▶ **What needs to be done**:
Look through the records, and wherever the string "stop" turns up, copy out that line.

"""

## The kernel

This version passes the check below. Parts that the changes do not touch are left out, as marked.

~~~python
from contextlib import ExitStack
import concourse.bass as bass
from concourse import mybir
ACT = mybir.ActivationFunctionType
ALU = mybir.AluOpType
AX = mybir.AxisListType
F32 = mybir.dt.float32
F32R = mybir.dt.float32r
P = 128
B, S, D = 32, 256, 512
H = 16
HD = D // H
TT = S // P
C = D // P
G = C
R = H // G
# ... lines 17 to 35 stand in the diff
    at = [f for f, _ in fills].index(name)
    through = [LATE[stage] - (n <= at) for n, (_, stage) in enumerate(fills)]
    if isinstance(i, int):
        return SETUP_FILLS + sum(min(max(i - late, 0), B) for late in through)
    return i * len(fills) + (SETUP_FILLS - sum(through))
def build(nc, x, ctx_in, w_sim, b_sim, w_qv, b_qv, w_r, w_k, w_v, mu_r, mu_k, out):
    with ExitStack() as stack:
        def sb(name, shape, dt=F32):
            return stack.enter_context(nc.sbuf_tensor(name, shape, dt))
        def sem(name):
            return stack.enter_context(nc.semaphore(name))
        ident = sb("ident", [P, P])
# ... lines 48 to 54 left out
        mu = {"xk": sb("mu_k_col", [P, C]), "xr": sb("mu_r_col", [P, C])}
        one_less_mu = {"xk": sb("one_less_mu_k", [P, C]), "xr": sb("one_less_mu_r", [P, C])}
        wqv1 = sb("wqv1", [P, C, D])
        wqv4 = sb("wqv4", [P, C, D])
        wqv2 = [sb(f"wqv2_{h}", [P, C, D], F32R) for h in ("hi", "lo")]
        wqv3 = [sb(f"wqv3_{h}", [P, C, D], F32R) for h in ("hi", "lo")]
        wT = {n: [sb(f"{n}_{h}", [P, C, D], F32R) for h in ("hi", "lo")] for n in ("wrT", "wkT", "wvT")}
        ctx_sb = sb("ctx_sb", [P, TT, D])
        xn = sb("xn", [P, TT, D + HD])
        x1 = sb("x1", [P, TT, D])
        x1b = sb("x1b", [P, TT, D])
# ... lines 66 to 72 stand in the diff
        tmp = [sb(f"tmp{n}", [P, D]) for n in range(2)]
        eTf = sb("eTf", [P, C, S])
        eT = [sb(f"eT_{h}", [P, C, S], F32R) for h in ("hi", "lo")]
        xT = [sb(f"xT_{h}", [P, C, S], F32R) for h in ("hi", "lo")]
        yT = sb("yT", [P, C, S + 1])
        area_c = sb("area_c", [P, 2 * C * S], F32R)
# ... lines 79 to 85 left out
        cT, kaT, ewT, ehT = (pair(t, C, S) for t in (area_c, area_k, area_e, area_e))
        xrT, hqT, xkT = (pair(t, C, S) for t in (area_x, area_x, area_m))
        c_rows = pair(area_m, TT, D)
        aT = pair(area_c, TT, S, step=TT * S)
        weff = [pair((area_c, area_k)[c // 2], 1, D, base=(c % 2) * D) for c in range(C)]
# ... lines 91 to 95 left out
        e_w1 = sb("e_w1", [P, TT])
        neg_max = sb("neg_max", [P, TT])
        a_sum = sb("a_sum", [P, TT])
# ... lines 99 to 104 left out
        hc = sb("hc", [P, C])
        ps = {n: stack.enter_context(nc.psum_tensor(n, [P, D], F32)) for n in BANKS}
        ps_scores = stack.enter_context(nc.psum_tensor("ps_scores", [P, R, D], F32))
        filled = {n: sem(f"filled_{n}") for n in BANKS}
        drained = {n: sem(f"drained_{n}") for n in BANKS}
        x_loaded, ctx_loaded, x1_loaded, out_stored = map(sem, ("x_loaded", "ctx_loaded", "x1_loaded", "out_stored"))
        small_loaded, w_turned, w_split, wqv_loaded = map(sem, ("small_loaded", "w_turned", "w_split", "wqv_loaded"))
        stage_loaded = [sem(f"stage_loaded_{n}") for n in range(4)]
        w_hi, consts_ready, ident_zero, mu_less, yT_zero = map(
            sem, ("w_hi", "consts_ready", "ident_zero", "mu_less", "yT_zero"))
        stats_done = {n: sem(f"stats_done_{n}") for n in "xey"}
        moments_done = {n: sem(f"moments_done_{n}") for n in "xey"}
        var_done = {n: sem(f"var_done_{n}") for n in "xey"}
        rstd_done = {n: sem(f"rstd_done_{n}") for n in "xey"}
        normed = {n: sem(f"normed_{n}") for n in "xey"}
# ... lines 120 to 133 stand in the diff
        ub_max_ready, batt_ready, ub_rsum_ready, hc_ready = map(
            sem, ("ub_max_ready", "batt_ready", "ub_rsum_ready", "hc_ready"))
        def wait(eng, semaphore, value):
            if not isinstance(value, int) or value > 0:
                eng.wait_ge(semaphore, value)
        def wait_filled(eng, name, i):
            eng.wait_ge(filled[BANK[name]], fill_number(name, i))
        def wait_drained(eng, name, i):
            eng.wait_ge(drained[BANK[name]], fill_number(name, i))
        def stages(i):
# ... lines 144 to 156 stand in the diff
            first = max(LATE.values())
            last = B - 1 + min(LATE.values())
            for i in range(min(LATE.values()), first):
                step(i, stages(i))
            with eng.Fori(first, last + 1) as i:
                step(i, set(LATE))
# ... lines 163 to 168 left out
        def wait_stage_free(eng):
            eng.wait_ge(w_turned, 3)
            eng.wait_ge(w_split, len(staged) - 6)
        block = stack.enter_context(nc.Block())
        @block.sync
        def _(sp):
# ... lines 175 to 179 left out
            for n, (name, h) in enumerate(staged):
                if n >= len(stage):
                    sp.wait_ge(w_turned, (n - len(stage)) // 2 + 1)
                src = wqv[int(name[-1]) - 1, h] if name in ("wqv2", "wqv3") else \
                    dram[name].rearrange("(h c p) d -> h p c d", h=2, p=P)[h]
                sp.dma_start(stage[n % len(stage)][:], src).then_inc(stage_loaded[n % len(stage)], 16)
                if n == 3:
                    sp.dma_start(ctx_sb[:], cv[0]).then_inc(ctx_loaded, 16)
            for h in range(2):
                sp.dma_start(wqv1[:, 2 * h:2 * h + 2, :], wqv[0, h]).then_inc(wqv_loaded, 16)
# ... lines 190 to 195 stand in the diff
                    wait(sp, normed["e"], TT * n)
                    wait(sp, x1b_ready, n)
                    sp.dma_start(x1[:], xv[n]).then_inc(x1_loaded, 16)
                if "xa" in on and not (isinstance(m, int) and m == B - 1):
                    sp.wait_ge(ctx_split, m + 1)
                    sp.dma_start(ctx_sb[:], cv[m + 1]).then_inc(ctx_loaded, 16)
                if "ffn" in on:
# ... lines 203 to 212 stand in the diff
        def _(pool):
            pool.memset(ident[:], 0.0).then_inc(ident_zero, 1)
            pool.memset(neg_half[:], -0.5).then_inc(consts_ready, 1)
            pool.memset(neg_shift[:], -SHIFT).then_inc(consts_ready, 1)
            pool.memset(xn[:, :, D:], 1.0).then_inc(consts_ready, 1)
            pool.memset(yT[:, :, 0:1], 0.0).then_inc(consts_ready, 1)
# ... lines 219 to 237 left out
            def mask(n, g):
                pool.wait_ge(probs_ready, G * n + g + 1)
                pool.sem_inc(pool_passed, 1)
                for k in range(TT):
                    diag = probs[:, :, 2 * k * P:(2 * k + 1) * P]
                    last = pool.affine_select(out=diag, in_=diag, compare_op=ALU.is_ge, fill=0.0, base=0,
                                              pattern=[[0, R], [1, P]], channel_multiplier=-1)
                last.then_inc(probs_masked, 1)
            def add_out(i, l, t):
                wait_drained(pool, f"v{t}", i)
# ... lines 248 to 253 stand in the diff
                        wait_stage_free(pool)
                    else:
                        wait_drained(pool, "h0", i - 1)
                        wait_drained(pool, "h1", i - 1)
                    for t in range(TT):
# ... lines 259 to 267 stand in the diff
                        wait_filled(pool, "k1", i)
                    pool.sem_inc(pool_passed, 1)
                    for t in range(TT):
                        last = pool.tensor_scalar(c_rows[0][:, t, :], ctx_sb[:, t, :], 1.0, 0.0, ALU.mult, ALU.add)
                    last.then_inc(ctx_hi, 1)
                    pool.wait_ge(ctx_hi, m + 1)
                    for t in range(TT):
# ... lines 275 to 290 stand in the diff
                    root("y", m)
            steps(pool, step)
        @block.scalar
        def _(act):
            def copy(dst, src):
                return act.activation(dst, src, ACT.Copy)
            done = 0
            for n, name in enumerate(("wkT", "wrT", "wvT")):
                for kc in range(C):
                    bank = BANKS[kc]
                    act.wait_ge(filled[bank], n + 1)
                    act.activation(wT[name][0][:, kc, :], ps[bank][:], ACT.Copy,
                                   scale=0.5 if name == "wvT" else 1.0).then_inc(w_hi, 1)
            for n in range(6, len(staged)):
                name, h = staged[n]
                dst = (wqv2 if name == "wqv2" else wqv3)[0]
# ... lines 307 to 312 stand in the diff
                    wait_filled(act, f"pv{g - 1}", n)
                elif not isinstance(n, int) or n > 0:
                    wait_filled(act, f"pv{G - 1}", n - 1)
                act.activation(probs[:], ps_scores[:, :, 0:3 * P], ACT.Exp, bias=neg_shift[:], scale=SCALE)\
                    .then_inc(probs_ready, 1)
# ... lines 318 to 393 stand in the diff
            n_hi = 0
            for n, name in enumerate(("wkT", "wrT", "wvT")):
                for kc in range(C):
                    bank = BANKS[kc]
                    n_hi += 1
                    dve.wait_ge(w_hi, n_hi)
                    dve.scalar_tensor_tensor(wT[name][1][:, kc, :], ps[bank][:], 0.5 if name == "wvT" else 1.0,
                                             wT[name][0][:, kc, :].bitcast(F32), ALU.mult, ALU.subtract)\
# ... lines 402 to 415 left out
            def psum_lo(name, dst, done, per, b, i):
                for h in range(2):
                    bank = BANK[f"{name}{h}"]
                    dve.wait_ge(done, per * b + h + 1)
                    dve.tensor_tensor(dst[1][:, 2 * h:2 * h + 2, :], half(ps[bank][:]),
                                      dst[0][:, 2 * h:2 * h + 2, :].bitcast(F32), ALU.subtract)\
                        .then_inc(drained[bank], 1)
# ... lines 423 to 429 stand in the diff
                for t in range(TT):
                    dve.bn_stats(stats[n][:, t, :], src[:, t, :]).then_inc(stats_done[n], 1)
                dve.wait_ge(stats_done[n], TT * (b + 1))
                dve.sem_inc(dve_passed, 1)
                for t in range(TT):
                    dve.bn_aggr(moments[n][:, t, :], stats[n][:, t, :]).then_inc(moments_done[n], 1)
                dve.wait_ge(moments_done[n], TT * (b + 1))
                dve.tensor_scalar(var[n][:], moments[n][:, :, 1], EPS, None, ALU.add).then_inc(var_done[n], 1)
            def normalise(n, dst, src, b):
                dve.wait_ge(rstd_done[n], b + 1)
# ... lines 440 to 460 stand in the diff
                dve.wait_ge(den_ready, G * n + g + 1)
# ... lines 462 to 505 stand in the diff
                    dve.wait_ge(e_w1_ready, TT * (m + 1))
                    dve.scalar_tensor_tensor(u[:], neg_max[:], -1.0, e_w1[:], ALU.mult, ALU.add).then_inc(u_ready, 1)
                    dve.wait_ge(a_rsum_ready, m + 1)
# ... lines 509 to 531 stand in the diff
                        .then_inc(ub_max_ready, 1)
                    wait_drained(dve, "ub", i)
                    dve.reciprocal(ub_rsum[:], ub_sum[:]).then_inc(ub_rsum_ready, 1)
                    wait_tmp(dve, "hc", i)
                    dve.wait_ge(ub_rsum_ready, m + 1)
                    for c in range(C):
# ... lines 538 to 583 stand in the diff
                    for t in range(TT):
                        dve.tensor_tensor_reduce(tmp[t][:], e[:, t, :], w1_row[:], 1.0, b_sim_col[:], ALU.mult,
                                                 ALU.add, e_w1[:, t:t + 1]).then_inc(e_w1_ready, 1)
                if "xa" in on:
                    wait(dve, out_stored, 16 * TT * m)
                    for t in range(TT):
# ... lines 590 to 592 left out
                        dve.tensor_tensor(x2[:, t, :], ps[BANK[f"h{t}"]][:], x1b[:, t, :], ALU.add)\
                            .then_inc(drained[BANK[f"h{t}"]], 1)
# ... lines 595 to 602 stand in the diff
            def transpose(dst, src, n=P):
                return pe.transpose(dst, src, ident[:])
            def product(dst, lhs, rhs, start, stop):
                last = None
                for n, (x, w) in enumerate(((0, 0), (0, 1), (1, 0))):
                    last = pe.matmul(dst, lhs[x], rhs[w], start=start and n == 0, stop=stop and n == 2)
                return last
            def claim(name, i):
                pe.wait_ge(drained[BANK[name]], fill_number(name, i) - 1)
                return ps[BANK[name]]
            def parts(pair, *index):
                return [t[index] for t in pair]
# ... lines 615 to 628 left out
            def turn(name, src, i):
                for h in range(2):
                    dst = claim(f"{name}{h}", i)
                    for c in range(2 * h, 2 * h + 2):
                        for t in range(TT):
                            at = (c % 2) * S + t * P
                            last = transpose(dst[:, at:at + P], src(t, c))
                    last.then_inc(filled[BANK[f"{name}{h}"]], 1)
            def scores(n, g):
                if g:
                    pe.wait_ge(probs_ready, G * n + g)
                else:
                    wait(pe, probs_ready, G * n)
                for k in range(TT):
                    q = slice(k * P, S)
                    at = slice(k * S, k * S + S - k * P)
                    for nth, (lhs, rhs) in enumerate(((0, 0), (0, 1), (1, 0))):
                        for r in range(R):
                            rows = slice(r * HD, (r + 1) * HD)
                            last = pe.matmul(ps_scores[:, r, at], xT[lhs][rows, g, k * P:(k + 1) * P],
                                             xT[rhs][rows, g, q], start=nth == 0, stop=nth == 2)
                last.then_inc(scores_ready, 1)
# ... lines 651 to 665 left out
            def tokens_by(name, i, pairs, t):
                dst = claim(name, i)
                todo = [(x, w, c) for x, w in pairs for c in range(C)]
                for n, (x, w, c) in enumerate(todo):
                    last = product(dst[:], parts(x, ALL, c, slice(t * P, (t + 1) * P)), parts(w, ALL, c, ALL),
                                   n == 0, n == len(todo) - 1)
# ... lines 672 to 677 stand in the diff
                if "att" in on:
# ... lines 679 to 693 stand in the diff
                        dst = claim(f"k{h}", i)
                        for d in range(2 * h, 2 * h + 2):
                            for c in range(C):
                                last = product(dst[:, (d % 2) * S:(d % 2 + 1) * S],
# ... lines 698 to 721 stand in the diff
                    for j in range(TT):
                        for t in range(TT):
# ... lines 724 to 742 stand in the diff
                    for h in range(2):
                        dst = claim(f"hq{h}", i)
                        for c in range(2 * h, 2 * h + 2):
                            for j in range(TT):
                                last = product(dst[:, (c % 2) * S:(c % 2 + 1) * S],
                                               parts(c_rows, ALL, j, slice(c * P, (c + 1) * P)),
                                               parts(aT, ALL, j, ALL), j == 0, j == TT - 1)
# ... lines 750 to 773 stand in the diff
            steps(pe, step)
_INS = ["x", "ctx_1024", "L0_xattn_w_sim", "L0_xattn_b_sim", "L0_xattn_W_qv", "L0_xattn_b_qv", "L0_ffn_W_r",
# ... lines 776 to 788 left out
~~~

"""

▶ **Response to this exercise**:
            def product(dst, lhs, rhs, start, stop):
                    last = pe.matmul(dst, lhs[x], rhs[w], start=start and n == 0, stop=stop and n == 2)
                                             xT[rhs][rows, g, q], start=nth == 0, stop=nth == 2)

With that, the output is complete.